The brothers met when they were both over forty. Incredibly, despite the radically different education, place of residence and a different language, there was surprising number of similarities in their habits and characters. Both brothers had the same temperament, dressed in a similar fashion, loved the same food, and even wore similar glasses and trimmed their mustache the same way. Oscar and Jack were equally distracted, and their styles of communication in the family were incredibly similar.
Another glaring example is sisters Lois and Louise. The girls were born in 1920 and had been separated shortly after birth. They were adopted by different families and hardly saw each other in childhood. Their education level and residence were different: Louise lived in a small town and went to a local, very simple school, while Lois lived in a big city and attended a quite prestigious school. It is worth noting, however, that economic and cultural status of the families where they lived was very similar. Perhaps this was the reason why at the age of 18 the girls managed to enter the same college. The researchers note that in terms of a number of physical and mental traits this pair of twins proved to be very similar. The girls were even more similar than many brothers and sisters who have grown up together.
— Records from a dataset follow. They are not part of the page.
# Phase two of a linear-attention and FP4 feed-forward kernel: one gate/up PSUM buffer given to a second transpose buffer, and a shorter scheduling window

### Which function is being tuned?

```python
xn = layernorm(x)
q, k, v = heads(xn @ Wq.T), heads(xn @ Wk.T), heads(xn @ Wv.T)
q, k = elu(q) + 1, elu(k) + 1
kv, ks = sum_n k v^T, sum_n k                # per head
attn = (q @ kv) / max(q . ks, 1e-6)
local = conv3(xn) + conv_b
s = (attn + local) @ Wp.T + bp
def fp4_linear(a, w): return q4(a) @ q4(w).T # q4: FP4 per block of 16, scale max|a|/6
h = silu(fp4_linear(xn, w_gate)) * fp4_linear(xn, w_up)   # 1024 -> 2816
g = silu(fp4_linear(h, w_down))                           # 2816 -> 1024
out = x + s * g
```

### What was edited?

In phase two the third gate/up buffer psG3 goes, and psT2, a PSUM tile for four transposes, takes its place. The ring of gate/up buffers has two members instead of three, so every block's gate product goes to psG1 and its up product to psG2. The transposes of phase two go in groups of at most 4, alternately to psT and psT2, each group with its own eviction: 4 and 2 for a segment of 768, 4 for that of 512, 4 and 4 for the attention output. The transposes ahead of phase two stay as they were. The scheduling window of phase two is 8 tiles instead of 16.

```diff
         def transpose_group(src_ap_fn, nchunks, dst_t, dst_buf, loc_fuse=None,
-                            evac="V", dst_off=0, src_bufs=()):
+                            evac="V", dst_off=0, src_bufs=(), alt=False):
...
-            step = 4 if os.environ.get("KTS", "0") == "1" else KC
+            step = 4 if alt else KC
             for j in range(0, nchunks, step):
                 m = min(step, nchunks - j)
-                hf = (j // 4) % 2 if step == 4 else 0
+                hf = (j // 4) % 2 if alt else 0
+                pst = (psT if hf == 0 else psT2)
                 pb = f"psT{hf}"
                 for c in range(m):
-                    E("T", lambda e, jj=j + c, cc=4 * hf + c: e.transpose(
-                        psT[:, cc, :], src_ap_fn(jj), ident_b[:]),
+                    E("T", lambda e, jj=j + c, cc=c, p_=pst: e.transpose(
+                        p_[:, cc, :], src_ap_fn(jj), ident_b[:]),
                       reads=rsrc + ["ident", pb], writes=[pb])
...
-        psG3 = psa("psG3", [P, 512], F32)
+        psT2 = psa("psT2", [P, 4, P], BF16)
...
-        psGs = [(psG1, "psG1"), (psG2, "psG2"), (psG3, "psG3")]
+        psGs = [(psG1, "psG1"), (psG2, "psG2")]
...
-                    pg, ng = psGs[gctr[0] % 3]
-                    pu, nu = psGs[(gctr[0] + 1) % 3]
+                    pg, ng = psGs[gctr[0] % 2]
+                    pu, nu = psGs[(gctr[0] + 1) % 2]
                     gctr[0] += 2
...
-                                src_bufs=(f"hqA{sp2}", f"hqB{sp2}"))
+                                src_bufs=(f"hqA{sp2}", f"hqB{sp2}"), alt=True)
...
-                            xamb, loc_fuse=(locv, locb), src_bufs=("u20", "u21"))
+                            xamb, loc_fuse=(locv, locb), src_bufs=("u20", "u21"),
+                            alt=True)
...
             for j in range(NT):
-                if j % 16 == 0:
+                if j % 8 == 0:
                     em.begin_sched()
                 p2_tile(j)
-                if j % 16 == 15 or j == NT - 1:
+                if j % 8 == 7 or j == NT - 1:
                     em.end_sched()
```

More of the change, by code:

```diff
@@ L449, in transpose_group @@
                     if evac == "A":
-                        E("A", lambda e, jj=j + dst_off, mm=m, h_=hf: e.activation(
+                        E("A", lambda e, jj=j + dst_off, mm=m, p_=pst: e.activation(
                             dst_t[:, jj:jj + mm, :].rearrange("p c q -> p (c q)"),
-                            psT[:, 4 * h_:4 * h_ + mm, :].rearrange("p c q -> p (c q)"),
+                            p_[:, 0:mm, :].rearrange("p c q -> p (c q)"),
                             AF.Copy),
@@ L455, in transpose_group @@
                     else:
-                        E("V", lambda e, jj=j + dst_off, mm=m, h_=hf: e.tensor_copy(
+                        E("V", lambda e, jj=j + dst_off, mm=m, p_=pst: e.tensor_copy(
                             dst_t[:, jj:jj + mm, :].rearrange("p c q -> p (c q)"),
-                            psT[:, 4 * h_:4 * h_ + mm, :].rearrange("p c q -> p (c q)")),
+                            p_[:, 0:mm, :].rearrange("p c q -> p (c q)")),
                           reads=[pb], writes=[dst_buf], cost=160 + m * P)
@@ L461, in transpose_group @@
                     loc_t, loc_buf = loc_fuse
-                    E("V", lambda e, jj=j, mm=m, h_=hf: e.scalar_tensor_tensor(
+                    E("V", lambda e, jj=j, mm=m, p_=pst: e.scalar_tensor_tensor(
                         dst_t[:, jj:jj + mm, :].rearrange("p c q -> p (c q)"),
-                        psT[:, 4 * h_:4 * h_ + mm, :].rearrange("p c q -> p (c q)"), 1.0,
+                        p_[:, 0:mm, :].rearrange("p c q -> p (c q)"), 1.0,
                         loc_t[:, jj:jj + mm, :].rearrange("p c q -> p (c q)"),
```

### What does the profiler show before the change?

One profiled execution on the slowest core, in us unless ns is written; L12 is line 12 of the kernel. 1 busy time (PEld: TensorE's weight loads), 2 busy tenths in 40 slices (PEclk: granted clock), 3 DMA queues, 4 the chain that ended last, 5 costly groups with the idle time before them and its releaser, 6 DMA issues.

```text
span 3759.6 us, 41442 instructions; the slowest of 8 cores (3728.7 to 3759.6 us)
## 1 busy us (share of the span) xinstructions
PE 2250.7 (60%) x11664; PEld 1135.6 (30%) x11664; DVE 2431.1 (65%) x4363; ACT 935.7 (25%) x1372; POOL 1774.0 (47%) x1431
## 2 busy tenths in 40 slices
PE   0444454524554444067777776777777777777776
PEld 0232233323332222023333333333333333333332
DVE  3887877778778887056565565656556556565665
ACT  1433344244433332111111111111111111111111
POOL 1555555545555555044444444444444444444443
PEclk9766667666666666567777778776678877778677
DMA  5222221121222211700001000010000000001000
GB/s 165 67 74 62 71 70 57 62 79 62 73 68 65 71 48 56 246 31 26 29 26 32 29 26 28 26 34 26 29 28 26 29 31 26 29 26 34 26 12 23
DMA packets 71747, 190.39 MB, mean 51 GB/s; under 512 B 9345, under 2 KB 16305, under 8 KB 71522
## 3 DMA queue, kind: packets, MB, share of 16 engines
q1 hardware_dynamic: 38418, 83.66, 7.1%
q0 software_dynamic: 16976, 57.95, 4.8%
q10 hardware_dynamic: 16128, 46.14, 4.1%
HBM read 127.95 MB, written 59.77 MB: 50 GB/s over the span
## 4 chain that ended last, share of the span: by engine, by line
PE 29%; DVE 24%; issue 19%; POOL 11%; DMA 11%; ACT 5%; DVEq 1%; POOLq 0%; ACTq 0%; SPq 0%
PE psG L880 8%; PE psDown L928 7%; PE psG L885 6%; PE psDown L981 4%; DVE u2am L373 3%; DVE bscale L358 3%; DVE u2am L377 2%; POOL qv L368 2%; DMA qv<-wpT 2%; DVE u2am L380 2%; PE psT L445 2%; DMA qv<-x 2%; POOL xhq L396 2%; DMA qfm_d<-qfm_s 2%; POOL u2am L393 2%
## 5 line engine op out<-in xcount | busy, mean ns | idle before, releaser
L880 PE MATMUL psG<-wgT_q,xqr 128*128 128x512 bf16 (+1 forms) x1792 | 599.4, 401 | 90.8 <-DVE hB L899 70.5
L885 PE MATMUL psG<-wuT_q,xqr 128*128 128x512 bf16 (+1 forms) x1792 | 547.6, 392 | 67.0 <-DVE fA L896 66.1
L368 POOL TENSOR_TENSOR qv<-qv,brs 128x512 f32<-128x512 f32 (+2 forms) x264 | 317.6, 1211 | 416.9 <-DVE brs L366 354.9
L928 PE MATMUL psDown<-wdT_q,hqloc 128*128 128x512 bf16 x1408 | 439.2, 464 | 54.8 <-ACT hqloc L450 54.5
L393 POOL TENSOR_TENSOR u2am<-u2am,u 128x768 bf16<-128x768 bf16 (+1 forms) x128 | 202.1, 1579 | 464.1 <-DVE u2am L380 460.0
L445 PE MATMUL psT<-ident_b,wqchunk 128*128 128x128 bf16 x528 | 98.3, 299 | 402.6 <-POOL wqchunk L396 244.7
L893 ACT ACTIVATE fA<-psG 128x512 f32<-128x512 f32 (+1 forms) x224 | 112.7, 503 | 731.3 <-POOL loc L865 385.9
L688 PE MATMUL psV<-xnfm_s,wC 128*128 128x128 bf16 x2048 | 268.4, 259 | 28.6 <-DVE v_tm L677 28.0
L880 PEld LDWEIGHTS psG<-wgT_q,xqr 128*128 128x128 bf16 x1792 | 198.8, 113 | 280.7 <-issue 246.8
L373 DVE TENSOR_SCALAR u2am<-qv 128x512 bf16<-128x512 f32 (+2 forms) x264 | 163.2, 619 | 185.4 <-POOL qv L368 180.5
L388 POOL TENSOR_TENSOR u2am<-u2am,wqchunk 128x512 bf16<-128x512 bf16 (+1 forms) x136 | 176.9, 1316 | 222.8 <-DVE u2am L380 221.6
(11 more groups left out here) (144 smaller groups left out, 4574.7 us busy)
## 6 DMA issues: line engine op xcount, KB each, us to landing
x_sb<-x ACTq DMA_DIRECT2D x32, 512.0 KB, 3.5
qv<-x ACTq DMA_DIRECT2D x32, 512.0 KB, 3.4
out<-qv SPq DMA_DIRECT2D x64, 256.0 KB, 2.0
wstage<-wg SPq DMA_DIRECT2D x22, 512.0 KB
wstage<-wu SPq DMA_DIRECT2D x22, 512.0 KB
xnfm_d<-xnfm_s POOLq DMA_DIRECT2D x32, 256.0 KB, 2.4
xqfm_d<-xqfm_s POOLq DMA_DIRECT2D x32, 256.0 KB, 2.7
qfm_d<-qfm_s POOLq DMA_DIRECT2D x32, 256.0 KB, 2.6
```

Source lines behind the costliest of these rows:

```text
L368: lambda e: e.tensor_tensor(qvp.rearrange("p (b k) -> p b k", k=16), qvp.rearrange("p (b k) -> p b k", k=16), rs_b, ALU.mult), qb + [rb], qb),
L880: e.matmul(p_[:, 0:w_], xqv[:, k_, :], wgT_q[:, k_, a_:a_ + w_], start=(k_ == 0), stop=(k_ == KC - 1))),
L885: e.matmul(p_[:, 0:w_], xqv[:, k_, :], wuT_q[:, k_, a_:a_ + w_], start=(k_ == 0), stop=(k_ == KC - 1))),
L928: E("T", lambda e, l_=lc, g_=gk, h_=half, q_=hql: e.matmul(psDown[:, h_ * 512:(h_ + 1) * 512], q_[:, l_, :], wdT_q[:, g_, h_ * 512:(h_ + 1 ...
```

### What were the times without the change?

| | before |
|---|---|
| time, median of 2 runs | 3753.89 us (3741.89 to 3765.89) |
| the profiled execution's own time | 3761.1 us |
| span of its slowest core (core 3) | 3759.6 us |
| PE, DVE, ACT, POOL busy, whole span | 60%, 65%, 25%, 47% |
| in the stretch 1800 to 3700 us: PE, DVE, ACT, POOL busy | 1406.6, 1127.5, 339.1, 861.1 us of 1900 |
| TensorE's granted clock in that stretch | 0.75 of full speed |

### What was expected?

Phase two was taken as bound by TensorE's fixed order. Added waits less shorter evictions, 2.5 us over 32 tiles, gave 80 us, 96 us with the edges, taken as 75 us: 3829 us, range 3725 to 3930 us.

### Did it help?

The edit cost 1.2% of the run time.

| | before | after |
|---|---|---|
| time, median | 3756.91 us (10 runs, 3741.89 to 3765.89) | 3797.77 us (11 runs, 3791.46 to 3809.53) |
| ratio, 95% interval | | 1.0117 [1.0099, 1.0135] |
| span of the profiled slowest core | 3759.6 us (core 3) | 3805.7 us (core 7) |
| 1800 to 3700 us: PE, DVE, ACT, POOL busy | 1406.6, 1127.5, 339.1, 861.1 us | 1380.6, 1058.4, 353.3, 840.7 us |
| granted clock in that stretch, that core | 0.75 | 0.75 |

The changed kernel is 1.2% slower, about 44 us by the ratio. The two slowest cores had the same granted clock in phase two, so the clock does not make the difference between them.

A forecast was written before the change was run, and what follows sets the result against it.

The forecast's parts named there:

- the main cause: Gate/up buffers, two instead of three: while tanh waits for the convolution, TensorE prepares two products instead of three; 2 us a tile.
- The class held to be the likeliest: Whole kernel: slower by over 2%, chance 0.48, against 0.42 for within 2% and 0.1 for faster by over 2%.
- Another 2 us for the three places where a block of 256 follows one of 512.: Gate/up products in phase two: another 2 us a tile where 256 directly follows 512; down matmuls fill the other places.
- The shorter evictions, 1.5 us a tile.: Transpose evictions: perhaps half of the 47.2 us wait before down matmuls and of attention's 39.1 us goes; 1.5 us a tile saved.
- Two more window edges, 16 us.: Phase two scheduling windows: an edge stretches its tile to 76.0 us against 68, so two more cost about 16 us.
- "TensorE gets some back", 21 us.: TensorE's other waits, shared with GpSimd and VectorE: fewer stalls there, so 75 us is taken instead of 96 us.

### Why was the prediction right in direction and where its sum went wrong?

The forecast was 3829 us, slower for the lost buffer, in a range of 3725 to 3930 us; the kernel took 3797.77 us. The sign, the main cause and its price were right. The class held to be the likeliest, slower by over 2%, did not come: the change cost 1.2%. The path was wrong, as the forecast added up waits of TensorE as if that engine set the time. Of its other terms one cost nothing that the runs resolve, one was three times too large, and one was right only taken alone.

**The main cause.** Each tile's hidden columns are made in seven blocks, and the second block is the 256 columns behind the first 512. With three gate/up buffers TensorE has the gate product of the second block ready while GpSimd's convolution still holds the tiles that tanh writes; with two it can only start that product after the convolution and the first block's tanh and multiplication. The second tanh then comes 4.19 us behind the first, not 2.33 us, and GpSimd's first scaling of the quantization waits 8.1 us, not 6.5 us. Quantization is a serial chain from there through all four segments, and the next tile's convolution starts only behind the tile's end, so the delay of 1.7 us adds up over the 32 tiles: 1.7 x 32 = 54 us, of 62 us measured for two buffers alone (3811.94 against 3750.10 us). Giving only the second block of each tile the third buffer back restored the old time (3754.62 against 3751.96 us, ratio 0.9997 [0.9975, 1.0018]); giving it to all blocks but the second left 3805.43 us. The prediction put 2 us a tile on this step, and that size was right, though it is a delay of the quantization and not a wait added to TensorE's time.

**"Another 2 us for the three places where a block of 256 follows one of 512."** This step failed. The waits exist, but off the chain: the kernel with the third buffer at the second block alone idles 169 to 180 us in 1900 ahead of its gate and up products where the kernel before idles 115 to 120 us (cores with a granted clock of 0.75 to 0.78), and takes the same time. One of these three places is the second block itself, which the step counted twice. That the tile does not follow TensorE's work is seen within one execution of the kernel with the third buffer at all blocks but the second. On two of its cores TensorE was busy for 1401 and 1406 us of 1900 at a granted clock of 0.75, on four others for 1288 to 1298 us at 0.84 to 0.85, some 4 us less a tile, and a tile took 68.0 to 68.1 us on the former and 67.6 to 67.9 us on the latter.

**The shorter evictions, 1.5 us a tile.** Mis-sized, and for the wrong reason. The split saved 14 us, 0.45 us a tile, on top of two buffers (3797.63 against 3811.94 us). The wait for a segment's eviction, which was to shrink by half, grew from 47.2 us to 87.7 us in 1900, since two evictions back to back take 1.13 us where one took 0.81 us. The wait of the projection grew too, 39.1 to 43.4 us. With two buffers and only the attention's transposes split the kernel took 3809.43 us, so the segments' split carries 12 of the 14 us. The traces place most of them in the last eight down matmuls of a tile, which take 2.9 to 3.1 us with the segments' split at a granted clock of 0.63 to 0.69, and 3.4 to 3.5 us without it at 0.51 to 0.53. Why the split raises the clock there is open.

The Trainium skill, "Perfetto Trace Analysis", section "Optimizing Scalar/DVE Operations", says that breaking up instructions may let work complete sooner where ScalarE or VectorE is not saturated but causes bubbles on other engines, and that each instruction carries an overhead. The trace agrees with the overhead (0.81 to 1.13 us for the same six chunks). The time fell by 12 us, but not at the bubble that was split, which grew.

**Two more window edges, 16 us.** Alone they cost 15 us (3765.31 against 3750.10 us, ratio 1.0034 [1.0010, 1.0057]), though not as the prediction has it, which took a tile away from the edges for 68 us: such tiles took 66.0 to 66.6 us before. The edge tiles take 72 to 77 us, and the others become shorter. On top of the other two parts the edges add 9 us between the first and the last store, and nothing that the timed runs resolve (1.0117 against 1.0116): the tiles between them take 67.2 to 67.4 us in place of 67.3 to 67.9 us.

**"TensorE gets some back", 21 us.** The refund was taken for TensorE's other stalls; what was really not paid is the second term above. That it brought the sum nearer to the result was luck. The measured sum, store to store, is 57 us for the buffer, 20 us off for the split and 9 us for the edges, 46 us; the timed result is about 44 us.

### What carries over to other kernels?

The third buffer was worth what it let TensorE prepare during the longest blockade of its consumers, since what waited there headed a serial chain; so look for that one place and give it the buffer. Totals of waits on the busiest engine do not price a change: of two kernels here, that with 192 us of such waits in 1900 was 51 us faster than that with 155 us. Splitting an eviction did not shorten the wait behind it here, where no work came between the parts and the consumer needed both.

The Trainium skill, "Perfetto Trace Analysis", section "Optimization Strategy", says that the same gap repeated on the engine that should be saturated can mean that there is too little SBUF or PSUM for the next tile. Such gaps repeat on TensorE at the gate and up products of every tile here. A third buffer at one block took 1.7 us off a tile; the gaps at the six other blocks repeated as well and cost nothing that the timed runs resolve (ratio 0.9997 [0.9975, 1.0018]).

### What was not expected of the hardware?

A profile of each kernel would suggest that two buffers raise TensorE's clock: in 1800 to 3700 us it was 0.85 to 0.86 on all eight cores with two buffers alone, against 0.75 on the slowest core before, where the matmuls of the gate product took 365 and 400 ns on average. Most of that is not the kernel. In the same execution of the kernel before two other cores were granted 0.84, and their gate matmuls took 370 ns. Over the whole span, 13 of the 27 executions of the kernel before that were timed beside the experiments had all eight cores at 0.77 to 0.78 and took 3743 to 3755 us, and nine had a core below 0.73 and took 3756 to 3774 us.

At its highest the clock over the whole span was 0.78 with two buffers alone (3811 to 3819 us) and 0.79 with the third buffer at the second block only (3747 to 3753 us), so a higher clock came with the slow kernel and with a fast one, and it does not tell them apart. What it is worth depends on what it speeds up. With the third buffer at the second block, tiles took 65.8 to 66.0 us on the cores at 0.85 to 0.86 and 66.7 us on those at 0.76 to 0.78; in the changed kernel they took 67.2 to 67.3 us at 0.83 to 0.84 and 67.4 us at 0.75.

There is an amusing example when in the United States two twins separated in childhood have chosen the same, very narrow, "specialization". Independently of each other young people have become safecrackers. However, scientists draw conclusions about the role of heredity with great caution. For example, it was found that 50-70 percent of monozygotic twin pairs have similar criminal history, while in dizygotic twins (who in terms of genetics are regular brothers and sisters) this similarity occurs much less frequently, in 20 percent of cases. However, the results of some other studies contradict these data.
Researchers revealed some features that are most likely caused by genes. Nancy Peterson, a Swedish scientist, found that the level of extroversion or introversion of a personality is largely dependent on heredity. She also found that the level of neuroticism (emotional instability) is dictated by genes. In general, scientists agree that certain properties of an organism depend not only on the genotype or the living environment but their interaction. Yet, gemellology - science dedicated to studying twins - continues to evolve and occupy the minds of researchers.